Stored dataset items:

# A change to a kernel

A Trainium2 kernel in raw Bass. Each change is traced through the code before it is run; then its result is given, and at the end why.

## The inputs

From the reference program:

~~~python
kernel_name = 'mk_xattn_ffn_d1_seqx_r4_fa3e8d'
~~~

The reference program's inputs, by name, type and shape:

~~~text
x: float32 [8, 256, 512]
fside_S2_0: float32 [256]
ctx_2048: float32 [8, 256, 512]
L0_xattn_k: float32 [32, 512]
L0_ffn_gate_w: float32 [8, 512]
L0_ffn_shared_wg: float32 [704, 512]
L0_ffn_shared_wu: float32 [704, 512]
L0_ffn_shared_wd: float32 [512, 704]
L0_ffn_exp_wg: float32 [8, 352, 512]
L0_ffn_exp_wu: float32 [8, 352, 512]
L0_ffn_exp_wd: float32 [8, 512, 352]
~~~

==

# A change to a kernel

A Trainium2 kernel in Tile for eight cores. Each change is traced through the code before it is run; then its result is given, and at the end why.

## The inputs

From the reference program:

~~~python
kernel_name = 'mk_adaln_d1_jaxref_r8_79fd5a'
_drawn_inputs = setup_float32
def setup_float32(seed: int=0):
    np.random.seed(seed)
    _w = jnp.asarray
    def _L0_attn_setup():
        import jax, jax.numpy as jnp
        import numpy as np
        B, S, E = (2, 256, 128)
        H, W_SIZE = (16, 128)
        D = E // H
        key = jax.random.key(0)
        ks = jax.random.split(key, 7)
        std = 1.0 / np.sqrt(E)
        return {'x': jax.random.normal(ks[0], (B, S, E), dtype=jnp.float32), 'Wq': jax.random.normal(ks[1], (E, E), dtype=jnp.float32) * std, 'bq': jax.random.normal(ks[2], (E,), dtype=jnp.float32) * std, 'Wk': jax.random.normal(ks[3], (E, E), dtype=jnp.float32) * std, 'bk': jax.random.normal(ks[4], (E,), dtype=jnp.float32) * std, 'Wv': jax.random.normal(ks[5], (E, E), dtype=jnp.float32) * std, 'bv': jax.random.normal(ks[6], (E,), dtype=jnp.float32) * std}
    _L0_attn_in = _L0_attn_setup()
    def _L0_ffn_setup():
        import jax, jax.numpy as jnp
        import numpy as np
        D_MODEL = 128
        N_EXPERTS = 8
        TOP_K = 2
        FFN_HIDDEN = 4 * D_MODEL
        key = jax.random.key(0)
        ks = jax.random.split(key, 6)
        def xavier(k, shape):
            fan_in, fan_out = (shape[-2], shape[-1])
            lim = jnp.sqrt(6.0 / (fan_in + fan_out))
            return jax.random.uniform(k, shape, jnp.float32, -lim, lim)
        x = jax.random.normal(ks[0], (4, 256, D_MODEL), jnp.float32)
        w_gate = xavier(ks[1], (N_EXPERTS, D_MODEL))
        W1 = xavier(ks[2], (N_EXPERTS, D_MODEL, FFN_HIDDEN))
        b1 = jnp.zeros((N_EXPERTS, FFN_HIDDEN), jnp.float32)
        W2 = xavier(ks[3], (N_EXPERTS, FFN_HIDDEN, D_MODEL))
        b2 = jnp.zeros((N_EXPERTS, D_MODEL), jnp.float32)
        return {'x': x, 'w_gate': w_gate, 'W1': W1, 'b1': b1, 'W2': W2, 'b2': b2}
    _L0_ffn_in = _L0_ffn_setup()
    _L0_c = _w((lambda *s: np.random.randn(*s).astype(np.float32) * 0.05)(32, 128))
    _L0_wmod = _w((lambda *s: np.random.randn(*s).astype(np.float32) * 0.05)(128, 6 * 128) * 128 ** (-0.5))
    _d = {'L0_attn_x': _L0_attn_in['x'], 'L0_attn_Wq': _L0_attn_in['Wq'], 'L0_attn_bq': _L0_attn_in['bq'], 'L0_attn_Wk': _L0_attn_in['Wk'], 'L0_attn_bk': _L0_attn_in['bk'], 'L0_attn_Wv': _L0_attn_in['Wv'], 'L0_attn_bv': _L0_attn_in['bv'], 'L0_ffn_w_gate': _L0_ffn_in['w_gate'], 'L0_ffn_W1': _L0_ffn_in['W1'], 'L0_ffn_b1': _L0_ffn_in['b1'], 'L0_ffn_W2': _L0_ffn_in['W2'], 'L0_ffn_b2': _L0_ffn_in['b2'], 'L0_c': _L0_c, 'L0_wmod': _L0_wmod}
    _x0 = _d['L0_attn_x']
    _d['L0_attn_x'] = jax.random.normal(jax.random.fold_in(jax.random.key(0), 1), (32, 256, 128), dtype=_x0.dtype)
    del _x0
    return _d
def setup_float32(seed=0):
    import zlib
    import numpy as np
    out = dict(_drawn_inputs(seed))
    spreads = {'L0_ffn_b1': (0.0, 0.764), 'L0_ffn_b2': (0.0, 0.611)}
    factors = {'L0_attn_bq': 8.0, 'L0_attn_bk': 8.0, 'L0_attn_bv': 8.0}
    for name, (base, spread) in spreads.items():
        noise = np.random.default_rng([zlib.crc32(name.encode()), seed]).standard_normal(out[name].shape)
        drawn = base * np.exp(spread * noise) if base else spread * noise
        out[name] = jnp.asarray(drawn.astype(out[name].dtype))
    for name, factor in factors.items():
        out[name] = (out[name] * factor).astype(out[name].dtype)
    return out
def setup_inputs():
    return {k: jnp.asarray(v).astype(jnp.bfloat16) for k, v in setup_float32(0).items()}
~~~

▶ _Task brief_
Using the records above, copy each line that contains "then".

▶ _Answer space_
A Trainium2 kernel in raw Bass. Each change is traced through the code before it is run; then its result is given, and at the end why.
A Trainium2 kernel in Tile for eight cores. Each change is traced through the code before it is run; then its result is given, and at the end why.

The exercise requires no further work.